## [Dataset records]
---
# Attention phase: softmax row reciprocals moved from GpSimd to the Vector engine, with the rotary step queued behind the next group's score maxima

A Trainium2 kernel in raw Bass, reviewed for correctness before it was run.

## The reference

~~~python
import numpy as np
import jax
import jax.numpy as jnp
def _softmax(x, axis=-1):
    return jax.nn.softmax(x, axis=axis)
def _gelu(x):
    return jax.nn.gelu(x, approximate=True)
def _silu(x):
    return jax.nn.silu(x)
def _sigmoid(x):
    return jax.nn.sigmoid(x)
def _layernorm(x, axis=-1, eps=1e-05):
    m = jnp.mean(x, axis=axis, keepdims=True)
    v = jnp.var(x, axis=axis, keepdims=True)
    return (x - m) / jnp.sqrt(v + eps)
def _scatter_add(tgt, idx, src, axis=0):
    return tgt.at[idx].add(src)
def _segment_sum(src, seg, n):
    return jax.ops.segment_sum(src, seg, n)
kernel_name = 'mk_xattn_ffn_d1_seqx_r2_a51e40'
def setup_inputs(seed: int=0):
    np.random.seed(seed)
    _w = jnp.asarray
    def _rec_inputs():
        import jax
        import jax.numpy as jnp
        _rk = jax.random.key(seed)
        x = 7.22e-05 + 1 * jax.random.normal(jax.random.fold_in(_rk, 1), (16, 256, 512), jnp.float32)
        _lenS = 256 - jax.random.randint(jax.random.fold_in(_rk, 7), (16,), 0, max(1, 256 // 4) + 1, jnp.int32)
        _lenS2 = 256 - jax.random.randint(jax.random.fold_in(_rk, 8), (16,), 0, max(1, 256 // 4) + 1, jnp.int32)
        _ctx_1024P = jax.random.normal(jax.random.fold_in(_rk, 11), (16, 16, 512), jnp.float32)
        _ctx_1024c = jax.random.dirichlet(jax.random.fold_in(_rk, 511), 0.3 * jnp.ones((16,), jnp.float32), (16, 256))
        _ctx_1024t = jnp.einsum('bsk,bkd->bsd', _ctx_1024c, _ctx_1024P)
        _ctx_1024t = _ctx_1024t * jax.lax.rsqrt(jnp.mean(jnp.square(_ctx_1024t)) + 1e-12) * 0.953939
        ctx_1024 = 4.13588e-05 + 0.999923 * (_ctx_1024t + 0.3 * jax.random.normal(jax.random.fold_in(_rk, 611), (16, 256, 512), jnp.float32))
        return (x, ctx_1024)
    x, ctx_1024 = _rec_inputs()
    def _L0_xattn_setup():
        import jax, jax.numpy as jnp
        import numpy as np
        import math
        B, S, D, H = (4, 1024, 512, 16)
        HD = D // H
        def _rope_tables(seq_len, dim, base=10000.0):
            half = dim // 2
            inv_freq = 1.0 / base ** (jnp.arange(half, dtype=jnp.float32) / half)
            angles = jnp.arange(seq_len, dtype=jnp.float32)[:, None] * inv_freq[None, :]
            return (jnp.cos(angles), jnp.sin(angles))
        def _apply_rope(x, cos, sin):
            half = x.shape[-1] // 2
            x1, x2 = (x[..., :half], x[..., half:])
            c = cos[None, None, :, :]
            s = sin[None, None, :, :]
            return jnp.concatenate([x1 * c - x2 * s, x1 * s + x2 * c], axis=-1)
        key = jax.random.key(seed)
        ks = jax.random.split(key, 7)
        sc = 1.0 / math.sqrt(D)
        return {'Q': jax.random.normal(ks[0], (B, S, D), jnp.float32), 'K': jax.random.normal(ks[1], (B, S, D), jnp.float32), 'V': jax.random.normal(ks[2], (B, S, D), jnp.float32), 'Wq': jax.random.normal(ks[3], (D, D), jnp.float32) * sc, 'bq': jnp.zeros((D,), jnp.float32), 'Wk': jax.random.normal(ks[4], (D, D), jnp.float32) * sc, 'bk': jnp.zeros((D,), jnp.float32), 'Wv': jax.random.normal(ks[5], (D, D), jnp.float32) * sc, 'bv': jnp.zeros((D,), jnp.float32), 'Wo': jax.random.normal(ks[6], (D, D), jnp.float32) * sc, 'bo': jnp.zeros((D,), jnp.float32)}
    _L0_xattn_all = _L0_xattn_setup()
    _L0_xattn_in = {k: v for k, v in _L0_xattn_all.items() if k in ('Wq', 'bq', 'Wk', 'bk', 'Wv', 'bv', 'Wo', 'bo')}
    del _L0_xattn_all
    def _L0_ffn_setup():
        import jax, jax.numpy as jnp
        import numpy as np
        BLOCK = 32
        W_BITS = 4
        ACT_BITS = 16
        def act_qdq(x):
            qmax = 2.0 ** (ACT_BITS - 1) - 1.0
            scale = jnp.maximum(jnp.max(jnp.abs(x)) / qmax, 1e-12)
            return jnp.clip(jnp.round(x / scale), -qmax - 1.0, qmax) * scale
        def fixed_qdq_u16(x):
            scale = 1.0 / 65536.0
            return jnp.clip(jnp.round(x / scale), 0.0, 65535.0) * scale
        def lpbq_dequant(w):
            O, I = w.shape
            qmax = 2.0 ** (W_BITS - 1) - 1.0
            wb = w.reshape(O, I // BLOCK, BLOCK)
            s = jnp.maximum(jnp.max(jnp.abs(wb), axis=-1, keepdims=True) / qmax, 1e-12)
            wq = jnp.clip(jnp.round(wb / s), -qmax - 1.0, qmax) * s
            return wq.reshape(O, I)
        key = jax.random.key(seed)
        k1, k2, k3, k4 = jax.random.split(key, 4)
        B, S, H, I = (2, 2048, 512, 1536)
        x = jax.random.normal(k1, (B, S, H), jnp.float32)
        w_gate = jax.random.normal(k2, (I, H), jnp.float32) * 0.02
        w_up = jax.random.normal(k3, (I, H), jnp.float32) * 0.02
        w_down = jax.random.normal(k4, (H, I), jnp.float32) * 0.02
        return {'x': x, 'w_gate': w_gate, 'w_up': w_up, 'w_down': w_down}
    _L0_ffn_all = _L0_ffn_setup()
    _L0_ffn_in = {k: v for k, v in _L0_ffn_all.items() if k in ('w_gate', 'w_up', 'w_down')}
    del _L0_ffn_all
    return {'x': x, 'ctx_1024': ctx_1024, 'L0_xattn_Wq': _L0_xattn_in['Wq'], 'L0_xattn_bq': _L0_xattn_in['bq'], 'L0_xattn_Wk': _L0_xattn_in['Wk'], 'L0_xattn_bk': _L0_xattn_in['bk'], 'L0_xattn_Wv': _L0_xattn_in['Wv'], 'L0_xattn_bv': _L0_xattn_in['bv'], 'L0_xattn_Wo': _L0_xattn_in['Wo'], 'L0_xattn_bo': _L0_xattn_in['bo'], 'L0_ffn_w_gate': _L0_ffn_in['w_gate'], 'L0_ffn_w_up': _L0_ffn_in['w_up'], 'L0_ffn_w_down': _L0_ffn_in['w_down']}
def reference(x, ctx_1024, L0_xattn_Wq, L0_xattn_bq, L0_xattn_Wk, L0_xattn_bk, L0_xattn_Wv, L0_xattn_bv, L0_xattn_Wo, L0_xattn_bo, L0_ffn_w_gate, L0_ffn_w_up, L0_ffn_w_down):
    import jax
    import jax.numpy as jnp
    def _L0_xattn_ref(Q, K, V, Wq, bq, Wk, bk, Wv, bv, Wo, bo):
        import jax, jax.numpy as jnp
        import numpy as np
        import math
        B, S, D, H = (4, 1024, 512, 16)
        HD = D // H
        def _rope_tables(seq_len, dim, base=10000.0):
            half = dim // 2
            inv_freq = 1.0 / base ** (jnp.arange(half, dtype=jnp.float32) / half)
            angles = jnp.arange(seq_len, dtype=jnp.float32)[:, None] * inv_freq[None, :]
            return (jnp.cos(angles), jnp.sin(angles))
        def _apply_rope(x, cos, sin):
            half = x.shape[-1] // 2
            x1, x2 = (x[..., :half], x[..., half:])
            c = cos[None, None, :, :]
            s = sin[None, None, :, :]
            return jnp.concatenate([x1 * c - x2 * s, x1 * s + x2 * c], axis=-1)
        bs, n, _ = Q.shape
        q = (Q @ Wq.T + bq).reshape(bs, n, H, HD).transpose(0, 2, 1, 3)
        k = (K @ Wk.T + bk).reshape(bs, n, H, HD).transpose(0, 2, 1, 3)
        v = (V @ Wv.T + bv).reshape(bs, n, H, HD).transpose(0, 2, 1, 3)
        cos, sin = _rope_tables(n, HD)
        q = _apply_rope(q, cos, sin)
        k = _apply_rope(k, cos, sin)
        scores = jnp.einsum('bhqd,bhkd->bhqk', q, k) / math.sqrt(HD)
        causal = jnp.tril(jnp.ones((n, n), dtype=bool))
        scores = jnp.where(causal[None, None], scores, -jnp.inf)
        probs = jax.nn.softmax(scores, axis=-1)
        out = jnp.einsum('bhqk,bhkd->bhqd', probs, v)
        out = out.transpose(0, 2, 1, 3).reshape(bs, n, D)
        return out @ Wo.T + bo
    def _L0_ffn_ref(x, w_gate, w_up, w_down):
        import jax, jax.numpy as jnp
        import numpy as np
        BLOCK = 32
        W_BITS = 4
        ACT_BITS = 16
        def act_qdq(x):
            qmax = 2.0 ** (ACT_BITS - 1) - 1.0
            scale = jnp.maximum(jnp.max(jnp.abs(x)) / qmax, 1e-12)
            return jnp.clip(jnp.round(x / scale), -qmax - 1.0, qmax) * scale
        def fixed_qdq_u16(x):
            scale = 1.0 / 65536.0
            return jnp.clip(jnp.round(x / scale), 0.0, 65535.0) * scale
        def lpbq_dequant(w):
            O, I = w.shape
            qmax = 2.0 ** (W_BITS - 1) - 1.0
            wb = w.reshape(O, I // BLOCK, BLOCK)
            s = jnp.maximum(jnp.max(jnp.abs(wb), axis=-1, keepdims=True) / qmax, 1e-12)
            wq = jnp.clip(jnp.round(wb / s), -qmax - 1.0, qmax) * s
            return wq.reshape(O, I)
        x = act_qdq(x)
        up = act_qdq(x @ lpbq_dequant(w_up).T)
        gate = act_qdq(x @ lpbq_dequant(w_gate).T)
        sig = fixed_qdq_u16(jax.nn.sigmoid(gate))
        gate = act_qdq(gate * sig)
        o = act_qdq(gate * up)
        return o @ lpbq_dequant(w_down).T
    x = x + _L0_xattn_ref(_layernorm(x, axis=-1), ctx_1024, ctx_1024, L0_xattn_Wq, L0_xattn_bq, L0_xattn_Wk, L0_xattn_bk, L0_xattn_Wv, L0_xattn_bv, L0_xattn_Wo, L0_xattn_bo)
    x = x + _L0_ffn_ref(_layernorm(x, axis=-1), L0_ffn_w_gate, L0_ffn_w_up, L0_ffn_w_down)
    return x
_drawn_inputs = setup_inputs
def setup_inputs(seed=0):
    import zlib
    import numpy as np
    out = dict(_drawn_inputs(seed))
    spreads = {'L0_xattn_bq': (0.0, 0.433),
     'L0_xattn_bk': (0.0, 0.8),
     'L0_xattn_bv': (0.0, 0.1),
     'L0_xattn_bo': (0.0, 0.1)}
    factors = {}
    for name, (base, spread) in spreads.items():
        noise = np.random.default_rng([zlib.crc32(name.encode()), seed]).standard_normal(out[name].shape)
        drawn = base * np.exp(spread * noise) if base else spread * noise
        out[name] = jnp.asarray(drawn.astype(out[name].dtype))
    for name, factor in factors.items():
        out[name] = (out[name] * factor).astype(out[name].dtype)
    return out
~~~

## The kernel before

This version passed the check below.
---
All that is needed is the opening run of the data, given again exactly: please include every line from the first through the line with "x = 7.22e-05", both ends kept.

# Attention phase: softmax row reciprocals moved from GpSimd to the Vector engine, with the rotary step queued behind the next group's score maxima

A Trainium2 kernel in raw Bass, reviewed for correctness before it was run.

## The reference

~~~python
import numpy as np
import jax
import jax.numpy as jnp
def _softmax(x, axis=-1):
    return jax.nn.softmax(x, axis=axis)
def _gelu(x):
    return jax.nn.gelu(x, approximate=True)
def _silu(x):
    return jax.nn.silu(x)
def _sigmoid(x):
    return jax.nn.sigmoid(x)
def _layernorm(x, axis=-1, eps=1e-05):
    m = jnp.mean(x, axis=axis, keepdims=True)
    v = jnp.var(x, axis=axis, keepdims=True)
    return (x - m) / jnp.sqrt(v + eps)
def _scatter_add(tgt, idx, src, axis=0):
    return tgt.at[idx].add(src)
def _segment_sum(src, seg, n):
    return jax.ops.segment_sum(src, seg, n)
kernel_name = 'mk_xattn_ffn_d1_seqx_r2_a51e40'
def setup_inputs(seed: int=0):
    np.random.seed(seed)
    _w = jnp.asarray
    def _rec_inputs():
        import jax
        import jax.numpy as jnp
        _rk = jax.random.key(seed)
        x = 7.22e-05 + 1 * jax.random.normal(jax.random.fold_in(_rk, 1), (16, 256, 512), jnp.float32)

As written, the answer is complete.